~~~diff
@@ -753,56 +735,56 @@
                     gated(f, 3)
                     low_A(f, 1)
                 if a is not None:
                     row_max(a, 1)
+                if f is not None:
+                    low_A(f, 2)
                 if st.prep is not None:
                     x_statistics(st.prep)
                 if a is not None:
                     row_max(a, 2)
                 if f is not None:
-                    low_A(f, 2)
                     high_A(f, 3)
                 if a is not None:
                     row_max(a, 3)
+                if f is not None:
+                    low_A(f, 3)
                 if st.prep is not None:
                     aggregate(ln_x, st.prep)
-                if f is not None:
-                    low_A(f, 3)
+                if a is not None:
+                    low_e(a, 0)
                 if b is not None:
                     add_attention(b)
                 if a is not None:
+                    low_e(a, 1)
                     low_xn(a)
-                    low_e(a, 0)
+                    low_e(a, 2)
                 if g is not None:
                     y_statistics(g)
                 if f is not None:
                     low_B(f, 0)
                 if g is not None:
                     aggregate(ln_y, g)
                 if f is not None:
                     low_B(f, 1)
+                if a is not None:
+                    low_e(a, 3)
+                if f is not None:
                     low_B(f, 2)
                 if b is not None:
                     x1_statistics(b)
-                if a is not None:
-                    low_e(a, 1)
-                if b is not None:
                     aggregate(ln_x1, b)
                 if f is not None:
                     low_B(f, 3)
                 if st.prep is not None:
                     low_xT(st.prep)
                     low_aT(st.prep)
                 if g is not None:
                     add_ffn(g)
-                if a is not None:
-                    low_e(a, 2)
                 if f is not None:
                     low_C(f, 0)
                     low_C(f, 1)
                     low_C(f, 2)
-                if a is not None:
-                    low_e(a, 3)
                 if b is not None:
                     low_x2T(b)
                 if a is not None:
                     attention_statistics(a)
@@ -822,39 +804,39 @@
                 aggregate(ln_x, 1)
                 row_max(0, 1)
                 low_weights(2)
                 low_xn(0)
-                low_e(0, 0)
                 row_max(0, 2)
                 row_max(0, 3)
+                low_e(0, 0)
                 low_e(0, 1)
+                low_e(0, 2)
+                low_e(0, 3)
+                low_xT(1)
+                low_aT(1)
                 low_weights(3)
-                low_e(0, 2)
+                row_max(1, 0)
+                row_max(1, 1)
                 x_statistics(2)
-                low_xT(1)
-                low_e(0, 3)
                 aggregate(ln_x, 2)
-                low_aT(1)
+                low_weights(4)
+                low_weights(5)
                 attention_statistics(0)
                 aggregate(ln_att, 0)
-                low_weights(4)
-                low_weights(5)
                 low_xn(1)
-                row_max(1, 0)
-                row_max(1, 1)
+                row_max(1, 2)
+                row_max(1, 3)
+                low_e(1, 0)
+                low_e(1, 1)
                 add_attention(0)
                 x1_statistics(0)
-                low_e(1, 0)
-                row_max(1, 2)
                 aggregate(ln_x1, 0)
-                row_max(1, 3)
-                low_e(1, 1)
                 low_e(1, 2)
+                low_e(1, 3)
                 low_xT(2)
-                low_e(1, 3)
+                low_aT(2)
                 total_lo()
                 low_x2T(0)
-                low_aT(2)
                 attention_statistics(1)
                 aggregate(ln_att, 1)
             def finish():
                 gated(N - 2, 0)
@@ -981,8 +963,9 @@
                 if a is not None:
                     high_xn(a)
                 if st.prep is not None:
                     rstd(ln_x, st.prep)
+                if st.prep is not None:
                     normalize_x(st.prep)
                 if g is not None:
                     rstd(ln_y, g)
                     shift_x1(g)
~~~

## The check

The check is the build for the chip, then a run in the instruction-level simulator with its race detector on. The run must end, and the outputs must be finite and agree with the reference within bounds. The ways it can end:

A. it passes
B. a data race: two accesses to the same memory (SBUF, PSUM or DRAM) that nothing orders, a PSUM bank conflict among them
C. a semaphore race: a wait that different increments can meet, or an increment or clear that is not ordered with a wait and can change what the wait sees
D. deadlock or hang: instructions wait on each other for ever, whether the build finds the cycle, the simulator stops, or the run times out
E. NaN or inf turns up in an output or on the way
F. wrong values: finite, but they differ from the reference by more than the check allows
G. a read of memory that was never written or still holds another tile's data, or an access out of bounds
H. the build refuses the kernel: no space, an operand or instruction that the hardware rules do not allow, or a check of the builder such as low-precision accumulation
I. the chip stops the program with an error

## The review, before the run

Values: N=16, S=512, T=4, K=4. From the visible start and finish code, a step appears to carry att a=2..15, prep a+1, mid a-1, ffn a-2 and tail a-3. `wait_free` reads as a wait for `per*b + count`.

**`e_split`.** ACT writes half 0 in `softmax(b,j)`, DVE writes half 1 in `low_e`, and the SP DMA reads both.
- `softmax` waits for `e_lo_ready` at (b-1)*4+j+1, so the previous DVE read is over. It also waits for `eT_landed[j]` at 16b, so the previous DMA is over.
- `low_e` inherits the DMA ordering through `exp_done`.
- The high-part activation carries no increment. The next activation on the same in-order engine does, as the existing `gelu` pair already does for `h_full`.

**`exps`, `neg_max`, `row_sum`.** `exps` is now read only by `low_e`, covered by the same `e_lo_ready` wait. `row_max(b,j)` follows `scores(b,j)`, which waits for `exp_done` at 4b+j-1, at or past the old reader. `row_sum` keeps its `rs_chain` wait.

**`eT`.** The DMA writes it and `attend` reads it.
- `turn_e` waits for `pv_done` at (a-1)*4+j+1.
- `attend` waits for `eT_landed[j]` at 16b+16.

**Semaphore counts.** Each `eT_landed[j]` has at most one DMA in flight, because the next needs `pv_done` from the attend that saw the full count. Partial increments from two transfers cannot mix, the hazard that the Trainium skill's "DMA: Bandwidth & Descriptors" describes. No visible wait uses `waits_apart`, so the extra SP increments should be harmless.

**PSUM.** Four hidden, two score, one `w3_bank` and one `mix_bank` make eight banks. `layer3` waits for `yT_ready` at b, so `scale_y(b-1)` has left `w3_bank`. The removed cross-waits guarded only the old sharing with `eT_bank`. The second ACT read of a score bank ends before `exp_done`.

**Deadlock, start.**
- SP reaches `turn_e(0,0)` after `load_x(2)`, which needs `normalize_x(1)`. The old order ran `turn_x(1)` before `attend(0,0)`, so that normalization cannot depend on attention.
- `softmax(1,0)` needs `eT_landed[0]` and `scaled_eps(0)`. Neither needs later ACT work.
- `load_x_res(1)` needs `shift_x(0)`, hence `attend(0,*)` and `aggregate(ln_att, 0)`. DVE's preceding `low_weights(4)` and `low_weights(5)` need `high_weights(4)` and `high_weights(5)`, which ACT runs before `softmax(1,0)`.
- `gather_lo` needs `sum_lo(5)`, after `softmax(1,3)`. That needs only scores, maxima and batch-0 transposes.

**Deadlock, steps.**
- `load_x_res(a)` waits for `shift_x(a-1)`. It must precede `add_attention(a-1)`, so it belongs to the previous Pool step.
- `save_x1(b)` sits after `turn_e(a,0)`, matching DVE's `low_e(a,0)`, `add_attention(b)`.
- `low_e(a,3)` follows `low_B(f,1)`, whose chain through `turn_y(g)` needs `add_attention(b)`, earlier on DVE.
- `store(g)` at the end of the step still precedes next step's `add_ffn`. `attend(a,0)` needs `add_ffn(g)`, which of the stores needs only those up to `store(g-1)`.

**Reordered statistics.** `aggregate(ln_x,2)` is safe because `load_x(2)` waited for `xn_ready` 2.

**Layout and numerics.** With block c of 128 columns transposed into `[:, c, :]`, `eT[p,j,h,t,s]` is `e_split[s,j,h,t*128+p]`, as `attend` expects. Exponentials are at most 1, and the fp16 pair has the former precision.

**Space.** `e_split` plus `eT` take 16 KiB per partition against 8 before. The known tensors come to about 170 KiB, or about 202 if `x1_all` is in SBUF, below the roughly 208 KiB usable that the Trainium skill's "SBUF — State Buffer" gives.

■ Directions: Take from the material every line that holds "simulator".

■ Response to this task:
The check is the build for the chip, then a run in the instruction-level simulator with its race detector on. The run must end, and the outputs must be finite and agree with the reference within bounds. The ways it can end:
D. deadlock or hang: instructions wait on each other for ever, whether the build finds the cycle, the simulator stops, or the run times out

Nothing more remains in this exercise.